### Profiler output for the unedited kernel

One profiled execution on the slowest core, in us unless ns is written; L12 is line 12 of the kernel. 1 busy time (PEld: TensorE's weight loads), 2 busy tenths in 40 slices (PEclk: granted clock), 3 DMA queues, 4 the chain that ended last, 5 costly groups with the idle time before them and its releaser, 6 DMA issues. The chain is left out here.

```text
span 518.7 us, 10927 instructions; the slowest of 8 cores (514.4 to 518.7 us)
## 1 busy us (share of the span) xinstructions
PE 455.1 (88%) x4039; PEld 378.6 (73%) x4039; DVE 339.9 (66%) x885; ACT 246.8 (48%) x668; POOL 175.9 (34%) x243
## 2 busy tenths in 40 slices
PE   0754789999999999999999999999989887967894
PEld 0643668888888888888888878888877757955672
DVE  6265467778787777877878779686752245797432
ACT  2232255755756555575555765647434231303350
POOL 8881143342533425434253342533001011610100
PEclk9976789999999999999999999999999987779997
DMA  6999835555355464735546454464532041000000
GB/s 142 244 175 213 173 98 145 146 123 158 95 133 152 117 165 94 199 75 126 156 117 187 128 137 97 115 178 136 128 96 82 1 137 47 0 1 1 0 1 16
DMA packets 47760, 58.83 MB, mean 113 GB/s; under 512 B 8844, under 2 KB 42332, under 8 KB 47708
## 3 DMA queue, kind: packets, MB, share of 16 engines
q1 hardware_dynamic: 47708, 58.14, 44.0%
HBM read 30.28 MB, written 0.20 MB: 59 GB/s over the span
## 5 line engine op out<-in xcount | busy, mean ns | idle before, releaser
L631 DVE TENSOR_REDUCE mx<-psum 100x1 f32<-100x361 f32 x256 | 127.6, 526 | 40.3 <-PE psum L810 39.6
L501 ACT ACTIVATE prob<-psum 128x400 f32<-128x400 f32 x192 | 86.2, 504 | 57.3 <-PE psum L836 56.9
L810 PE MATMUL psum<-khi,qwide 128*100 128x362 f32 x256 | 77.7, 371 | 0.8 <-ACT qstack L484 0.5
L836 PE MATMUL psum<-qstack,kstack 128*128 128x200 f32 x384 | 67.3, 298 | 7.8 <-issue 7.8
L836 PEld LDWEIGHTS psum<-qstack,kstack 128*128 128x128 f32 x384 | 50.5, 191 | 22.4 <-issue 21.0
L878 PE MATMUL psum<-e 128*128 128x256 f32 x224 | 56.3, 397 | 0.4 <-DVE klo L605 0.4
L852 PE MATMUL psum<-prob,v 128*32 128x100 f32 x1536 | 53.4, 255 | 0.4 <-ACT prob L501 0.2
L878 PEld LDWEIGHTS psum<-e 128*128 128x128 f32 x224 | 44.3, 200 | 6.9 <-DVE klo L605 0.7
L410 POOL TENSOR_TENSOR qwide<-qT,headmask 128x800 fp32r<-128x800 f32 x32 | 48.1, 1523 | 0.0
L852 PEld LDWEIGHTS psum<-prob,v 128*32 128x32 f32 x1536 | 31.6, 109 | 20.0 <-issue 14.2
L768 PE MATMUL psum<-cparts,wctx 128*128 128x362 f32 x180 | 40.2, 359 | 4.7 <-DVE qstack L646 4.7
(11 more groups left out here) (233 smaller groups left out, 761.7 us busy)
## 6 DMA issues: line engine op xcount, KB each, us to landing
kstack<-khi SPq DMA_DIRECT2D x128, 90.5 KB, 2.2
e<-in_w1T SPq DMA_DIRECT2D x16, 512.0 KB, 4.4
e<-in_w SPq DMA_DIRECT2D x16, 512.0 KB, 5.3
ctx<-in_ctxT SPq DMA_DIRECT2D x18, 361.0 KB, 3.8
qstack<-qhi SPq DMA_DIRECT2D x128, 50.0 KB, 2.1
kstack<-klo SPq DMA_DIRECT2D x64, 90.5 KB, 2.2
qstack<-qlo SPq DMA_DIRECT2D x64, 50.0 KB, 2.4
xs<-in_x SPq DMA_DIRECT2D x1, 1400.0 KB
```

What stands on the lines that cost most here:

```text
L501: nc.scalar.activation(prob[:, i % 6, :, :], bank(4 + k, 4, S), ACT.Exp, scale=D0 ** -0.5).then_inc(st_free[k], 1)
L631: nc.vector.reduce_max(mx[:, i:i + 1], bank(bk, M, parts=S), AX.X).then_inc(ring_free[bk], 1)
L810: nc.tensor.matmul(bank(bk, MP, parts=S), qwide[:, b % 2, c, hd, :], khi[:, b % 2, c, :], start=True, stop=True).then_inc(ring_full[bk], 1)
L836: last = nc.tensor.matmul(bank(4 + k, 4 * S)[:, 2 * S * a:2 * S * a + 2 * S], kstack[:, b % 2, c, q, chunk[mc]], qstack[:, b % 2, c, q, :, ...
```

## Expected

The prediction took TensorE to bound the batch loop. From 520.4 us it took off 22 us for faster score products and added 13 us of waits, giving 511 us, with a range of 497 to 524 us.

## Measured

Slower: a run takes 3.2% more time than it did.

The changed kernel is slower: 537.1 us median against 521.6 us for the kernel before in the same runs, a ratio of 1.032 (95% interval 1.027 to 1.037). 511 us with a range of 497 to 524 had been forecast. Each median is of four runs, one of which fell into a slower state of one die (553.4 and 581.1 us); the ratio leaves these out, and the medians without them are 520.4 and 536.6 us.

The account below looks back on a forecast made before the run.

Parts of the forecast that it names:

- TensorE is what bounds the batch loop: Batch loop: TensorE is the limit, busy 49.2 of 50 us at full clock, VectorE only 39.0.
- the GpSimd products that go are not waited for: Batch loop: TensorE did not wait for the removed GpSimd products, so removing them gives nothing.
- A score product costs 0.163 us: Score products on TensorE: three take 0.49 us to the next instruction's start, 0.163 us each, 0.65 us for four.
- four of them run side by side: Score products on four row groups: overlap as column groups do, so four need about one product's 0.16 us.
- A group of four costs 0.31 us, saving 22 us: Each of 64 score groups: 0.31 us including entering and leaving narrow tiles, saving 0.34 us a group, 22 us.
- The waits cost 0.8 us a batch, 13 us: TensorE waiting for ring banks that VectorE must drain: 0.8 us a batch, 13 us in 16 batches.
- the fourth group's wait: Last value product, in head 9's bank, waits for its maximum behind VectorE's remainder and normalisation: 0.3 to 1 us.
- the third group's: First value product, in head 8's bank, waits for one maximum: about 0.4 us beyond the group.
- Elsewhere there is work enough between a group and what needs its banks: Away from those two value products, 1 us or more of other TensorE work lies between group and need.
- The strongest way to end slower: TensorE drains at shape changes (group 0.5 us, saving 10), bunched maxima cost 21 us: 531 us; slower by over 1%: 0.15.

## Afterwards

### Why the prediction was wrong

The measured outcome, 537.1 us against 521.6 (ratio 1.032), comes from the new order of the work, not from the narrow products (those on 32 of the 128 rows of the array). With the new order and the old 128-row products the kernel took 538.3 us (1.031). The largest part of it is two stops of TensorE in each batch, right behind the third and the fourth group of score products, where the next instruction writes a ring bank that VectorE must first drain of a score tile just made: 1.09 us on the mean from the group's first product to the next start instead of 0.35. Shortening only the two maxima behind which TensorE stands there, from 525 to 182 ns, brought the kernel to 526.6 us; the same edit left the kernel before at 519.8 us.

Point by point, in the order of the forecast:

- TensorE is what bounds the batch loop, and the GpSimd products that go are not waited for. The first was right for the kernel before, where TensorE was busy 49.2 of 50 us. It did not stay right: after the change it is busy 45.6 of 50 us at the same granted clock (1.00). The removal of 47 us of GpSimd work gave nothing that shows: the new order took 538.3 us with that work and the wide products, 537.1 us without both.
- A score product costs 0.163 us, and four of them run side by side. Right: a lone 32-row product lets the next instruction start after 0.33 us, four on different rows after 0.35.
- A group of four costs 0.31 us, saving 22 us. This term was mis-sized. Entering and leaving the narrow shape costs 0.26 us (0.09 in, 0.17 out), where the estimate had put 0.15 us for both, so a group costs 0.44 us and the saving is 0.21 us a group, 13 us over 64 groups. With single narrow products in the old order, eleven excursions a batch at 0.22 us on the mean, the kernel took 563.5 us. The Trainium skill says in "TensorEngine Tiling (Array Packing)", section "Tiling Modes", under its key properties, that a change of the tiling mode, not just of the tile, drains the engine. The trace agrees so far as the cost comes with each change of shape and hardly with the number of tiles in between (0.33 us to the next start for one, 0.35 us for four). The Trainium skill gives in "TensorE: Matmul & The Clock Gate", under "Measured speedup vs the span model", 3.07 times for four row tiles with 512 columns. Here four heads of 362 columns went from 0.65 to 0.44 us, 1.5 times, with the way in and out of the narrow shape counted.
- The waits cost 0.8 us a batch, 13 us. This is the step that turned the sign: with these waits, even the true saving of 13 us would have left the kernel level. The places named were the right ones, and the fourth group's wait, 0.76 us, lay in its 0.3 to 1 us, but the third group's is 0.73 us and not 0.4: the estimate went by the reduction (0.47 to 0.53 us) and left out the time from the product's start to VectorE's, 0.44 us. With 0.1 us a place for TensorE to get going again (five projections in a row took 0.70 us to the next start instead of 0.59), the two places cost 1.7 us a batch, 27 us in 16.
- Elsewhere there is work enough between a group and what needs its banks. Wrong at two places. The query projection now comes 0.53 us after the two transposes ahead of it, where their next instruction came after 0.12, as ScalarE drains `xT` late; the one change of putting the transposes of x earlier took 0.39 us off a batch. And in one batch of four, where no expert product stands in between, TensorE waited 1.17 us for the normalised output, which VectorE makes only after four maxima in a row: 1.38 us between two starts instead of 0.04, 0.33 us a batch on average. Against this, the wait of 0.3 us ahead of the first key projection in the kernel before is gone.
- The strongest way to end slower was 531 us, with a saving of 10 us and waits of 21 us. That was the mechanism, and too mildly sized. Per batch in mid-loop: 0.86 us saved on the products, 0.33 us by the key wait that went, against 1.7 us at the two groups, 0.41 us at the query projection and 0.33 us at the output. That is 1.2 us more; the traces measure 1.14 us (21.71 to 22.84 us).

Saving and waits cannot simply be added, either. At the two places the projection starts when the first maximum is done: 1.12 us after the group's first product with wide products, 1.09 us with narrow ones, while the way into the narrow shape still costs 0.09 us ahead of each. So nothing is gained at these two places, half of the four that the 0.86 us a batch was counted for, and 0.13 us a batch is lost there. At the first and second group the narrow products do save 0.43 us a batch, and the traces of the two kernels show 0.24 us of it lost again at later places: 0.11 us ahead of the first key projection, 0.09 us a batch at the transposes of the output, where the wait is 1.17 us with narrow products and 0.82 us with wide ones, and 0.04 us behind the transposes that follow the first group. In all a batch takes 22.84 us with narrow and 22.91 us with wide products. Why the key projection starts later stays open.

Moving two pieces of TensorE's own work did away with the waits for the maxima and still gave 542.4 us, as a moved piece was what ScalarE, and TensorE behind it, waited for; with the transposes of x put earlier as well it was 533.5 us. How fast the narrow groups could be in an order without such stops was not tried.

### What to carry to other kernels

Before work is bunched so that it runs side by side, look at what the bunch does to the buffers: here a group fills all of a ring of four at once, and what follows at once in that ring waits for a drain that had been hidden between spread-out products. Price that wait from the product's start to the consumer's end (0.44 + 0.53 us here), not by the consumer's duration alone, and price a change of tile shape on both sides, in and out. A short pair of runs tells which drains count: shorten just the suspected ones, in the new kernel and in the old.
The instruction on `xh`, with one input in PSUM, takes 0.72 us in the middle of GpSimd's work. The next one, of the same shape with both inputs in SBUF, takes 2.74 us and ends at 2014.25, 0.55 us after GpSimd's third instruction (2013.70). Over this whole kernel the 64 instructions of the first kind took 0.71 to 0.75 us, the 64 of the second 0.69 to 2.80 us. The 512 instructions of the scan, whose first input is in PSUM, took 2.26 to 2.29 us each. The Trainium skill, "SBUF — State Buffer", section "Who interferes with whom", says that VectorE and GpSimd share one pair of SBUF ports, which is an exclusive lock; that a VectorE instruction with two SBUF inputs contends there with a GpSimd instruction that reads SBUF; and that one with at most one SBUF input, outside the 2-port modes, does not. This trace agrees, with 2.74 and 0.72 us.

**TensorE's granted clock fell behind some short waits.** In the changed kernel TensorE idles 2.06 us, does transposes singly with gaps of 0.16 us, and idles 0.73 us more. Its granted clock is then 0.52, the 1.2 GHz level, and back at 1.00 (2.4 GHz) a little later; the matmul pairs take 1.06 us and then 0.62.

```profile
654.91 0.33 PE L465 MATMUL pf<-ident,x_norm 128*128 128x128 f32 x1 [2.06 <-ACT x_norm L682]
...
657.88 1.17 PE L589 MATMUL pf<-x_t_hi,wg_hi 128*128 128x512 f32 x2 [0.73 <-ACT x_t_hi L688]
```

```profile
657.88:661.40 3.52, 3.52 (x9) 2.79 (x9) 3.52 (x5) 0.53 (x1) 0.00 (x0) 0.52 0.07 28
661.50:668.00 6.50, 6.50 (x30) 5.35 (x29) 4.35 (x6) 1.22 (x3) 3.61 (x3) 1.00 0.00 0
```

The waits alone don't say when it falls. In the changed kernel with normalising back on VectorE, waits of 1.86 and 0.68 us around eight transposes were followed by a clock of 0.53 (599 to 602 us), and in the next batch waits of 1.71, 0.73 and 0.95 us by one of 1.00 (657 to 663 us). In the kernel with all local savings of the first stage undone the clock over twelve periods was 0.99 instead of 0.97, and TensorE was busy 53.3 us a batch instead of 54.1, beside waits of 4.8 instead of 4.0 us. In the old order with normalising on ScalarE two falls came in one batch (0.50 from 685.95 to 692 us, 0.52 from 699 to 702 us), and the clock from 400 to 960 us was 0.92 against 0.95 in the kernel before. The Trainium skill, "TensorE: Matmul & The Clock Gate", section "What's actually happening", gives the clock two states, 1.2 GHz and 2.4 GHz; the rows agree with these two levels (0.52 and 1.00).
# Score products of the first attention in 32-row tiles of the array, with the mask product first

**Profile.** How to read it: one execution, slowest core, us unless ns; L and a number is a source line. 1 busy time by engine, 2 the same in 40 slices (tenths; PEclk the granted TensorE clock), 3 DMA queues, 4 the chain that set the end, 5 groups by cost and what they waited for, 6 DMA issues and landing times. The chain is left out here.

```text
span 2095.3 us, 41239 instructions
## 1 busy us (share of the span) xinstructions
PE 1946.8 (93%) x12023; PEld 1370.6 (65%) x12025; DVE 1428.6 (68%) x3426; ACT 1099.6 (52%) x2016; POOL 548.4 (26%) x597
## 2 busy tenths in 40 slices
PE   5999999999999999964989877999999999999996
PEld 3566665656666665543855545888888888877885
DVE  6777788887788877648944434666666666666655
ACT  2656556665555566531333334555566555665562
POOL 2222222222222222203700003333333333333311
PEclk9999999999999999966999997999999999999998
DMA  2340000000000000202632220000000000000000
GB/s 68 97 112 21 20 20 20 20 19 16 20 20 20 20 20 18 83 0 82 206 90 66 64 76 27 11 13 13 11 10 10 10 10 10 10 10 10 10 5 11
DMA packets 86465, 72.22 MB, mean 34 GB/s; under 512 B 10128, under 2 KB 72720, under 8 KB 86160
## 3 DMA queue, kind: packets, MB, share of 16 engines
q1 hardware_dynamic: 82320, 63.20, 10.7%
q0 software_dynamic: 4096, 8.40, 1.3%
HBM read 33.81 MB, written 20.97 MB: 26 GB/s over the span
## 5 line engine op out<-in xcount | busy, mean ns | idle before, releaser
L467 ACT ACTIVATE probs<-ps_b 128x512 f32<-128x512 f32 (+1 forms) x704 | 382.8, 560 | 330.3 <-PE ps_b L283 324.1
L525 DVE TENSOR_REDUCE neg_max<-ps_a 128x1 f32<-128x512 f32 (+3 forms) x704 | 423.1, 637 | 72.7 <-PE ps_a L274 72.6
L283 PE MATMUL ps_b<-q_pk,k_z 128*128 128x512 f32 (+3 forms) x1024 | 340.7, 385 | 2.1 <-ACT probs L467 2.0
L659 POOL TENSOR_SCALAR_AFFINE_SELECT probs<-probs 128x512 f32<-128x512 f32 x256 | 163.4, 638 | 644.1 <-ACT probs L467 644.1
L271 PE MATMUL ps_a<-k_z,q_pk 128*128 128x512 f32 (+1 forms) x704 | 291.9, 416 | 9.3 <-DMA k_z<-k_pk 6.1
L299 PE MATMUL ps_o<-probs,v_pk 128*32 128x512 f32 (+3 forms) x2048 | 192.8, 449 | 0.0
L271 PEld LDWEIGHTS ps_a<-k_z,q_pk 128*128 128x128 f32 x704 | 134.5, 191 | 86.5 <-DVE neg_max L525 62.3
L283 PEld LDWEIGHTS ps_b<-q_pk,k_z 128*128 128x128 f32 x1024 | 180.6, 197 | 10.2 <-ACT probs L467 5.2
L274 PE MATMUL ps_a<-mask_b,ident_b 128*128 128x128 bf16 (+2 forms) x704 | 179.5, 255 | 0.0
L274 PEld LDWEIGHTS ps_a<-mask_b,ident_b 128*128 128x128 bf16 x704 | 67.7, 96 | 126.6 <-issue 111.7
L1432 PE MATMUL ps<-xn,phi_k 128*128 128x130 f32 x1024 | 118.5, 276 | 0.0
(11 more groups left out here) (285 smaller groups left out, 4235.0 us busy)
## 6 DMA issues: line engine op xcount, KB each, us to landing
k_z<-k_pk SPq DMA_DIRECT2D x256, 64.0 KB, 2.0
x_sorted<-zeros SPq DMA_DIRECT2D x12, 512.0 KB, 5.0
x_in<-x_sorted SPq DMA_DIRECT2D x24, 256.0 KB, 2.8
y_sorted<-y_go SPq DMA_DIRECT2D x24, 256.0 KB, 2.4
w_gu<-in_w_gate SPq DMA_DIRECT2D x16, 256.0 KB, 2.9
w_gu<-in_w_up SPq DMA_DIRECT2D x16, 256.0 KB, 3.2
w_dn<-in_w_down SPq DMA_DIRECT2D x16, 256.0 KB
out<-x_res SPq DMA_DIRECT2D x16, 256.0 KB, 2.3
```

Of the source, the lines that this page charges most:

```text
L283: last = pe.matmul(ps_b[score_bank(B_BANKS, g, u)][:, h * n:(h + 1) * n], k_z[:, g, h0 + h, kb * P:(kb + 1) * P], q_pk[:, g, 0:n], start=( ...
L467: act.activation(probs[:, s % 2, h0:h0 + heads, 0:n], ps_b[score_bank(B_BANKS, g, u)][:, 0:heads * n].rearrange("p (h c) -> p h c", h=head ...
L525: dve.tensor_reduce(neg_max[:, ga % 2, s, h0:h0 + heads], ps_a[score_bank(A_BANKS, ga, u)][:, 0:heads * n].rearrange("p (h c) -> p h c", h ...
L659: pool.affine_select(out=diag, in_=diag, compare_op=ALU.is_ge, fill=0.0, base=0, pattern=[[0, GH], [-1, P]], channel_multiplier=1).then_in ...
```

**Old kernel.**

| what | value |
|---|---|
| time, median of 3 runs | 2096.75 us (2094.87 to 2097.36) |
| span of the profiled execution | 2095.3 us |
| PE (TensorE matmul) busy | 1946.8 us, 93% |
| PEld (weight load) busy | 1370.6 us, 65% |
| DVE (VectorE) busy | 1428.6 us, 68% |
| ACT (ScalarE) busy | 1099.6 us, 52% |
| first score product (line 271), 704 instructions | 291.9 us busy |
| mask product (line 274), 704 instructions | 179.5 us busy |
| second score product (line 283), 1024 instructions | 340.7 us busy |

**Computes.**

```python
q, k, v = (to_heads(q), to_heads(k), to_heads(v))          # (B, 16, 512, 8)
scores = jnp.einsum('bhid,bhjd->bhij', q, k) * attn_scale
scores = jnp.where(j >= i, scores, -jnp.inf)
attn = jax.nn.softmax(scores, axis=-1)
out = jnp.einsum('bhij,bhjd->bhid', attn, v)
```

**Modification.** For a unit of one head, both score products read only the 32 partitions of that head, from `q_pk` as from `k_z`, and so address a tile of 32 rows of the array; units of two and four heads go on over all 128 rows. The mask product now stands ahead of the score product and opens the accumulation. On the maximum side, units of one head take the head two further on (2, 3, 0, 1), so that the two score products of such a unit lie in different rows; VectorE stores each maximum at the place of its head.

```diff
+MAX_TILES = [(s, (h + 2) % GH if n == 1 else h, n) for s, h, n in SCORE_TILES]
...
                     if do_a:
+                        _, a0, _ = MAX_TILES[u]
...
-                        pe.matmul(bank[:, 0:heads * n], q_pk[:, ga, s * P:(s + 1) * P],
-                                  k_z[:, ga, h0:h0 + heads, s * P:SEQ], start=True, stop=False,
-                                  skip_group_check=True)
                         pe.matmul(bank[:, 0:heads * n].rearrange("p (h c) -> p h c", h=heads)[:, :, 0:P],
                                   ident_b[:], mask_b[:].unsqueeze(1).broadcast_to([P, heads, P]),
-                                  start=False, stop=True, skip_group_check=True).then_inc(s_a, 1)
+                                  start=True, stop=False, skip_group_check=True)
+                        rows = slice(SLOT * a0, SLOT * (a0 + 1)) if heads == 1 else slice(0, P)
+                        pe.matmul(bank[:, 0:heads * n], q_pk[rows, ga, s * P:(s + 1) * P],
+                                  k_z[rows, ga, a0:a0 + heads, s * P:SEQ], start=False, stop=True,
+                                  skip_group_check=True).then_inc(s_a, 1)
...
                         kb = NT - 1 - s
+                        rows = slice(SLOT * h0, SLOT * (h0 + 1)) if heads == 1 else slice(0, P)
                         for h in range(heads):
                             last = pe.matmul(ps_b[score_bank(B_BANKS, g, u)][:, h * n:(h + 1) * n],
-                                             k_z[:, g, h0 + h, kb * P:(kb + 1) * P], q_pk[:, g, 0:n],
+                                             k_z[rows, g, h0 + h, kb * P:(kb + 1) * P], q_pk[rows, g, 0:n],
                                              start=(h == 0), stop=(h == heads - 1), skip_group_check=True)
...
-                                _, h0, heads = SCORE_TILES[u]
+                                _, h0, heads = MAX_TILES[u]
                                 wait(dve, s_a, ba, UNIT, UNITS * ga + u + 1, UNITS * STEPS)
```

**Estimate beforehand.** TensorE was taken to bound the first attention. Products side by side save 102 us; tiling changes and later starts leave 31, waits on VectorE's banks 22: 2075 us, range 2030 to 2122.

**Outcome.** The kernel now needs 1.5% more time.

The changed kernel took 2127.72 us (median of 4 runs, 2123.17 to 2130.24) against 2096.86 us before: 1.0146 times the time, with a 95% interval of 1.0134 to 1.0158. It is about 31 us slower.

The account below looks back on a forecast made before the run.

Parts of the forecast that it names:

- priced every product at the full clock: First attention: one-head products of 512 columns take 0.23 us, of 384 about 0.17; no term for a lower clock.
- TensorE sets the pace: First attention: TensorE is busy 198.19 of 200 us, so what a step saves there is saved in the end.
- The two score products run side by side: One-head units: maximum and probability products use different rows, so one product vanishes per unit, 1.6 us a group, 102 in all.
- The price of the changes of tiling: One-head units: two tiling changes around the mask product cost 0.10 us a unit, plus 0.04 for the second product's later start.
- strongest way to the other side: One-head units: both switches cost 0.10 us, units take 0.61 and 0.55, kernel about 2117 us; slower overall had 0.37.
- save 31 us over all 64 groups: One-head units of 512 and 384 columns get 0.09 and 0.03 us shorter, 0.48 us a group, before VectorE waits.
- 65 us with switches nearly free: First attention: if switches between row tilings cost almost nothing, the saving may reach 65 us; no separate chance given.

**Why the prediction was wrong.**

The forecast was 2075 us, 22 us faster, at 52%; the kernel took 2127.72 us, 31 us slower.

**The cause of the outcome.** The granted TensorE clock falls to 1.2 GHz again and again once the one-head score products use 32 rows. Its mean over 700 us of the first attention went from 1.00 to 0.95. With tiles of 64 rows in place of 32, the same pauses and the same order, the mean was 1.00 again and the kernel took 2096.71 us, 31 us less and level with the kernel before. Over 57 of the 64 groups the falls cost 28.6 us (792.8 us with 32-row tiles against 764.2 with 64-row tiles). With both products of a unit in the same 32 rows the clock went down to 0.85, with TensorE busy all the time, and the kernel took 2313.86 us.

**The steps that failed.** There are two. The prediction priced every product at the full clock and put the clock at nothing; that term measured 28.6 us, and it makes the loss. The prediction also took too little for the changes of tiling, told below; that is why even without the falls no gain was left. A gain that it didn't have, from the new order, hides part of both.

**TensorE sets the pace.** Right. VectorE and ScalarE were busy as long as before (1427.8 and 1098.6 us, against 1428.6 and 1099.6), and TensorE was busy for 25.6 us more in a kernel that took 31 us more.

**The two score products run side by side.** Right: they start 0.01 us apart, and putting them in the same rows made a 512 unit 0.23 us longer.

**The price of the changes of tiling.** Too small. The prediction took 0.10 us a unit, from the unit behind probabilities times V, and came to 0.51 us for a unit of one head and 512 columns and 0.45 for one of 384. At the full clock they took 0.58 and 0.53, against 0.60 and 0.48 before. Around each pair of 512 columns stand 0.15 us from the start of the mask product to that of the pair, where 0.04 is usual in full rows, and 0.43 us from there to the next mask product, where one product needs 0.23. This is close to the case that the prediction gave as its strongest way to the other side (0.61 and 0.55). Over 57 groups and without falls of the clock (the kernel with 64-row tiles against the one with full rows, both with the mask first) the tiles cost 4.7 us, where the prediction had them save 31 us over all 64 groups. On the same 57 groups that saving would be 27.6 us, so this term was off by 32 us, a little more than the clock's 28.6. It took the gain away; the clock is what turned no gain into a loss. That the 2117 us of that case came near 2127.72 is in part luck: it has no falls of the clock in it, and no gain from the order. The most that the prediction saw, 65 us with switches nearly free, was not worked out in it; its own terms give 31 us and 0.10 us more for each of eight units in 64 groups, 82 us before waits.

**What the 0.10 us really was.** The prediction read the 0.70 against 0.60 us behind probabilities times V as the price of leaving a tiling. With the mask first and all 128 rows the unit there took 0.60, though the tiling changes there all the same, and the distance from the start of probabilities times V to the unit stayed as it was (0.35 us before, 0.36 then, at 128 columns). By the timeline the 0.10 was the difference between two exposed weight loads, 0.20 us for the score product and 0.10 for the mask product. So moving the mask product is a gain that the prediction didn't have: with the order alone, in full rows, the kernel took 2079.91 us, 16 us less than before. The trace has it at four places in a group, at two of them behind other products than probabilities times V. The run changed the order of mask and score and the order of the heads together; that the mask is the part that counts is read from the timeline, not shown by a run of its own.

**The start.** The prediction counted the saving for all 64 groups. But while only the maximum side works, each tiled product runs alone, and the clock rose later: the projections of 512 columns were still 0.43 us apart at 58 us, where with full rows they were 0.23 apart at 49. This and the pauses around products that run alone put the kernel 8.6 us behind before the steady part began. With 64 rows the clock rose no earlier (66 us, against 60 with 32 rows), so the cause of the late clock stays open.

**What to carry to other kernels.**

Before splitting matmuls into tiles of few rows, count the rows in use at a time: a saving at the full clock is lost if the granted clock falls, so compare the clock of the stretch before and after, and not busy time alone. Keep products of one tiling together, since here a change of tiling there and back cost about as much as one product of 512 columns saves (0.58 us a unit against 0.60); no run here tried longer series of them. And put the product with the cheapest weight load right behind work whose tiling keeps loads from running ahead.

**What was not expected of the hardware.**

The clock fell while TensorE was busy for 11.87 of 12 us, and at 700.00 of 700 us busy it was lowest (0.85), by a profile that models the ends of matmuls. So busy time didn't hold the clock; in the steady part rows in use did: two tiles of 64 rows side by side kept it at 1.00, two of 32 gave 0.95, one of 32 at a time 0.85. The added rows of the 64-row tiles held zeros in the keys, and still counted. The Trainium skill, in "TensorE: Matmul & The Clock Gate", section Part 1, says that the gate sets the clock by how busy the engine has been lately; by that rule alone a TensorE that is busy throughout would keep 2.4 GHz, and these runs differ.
· · · · ·
*The task*. Everything from the line with "- A score product costs 0.163 us: Score" through the line with "- The waits cost 0.8 us a batch, 13 us: TensorE" in the listing above must be retyped exactly, with nothing added.

*Written response*.
- A score product costs 0.163 us: Score products on TensorE: three take 0.49 us to the next instruction's start, 0.163 us each, 0.65 us for four.
- four of them run side by side: Score products on four row groups: overlap as column groups do, so four need about one product's 0.16 us.
- A group of four costs 0.31 us, saving 22 us: Each of 64 score groups: 0.31 us including entering and leaving narrow tiles, saving 0.34 us a group, 22 us.
- The waits cost 0.8 us a batch, 13 us: TensorE waiting for ring banks that VectorE must drain: 0.8 us a batch, 13 us in 16 batches.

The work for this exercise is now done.